E enquanto um delira, o outro morre

sem saber do que, por que e para que.

E lá no bar Savoy, tantos de porre!

Lá no bar Savoy, onde o poeta Carlos Pena Filho

nunca disse: Recife, eu tenho pena de você.

Hoje cantarei o Recife das pontes,

mas não da família Pontes, nem Vieira, nem Freire

e nem Bandeira. Hoje cantarei o Recife das pontes,

entre a bastança do ter e do não ter.

O Recife dos mendigos, desses artistas de circo

Que saltam do trapézio pra morrer. Tampouco

cantarei o Recife de terno, do cinema moderno,

pois o filme real desta cidade não passa mais ali.

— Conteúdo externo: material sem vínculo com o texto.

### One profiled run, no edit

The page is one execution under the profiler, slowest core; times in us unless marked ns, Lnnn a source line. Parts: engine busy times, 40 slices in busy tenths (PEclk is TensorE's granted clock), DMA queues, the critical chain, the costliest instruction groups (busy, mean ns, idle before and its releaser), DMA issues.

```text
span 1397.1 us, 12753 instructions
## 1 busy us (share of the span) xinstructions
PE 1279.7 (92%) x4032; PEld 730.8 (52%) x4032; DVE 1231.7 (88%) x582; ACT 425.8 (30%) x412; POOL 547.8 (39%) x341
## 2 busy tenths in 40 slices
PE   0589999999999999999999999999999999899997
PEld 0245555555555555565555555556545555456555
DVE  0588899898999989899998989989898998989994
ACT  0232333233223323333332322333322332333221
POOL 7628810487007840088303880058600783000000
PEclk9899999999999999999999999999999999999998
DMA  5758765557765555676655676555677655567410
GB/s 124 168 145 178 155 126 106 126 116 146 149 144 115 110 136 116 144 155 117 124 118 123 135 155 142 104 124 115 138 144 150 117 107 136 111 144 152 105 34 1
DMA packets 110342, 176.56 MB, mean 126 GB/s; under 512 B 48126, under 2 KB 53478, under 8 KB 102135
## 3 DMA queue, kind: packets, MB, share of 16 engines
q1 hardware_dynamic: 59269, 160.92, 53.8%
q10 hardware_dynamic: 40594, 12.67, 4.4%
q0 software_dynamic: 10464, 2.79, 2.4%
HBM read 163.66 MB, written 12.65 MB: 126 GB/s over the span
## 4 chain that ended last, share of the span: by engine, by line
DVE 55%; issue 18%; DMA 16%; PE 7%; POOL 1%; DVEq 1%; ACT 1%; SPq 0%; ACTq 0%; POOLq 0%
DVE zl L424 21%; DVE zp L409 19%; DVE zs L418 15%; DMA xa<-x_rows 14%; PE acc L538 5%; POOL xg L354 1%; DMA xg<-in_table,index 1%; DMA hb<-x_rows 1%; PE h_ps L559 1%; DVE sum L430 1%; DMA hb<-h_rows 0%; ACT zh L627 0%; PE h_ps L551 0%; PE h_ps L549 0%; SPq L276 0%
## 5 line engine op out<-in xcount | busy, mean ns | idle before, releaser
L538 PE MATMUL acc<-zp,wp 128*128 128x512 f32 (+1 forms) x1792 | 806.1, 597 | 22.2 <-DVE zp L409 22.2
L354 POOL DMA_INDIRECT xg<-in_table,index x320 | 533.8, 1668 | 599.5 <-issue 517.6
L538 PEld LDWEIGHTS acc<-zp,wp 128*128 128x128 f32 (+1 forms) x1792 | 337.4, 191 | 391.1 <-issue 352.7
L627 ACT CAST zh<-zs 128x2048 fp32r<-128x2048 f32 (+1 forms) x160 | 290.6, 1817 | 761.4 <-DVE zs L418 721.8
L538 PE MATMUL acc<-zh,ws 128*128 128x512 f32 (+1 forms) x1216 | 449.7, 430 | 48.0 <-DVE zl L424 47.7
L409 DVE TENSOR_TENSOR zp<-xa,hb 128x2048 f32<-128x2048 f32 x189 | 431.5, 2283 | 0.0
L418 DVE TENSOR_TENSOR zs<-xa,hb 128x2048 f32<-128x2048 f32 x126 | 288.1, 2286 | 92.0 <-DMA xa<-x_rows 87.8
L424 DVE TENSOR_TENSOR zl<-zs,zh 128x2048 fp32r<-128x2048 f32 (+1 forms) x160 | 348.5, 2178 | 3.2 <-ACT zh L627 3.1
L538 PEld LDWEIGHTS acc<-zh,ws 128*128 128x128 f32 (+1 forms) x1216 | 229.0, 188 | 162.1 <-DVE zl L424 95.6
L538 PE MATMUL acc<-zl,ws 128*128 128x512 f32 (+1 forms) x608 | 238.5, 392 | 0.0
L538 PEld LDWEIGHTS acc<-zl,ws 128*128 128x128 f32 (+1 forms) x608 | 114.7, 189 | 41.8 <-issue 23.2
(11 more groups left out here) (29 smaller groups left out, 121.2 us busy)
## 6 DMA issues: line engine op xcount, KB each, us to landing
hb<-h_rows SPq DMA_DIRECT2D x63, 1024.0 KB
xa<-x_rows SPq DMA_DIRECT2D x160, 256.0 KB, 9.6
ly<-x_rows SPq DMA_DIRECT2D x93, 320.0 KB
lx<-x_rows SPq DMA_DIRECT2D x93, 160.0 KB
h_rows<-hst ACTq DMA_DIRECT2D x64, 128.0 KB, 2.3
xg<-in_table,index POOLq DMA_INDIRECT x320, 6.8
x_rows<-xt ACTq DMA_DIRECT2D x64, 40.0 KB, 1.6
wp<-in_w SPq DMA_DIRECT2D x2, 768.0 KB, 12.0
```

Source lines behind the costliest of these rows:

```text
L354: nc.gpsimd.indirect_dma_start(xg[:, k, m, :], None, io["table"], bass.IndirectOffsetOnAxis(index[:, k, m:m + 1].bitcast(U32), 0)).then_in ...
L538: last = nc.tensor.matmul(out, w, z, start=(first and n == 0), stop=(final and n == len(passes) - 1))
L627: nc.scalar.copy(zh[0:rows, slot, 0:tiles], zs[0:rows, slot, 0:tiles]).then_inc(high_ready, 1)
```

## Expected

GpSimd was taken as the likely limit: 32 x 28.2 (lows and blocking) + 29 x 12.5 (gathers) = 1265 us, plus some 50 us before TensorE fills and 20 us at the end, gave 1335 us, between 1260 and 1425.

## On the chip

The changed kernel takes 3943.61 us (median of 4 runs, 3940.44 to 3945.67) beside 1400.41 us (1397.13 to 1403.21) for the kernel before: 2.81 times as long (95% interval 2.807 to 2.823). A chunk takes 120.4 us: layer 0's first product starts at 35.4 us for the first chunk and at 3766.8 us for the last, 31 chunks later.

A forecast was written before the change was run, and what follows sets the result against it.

Cantarei o Recife das igrejas, da erva e da cerveja,

do porre e do xixi.

– E eu não quero ir pra Pasárgada.

Eu quero é ficar aqui!



POEMAS DA SÉRIE INÉDITA A OUTRA VOLTA DO SOL


A CANCELA


Nada consegue gemer mais

que uma velha cancela de sítio

solitária entre as cercas

de currais e riachos, baixios

nos barrancos e várzeas, veredas

da terra abandonada.



Ali a Cacimbinha rendeu-se

em morosidade e cansaço.

E já não há moradores,

os rios são barro e areia,

os animais desertaram

a outras furnas e pastos.



Ficaram apenas as mesmas

árvores destemerosas

da mão pesada do homem

na inconstância dos dias:



Pau-d’arco, quixaba, umbuzeiro

o juazeiro a braúna o angico

que jamais desprezaram a quem

as fez de mourão ou abrigo.

Um comentário:

  1. Excelente a resenha crítica do Sinfonia para vagabundos, Luiz Carlos. Belíssimo seu A cancela. Leitura nutritiva no seu blog, feito sempre.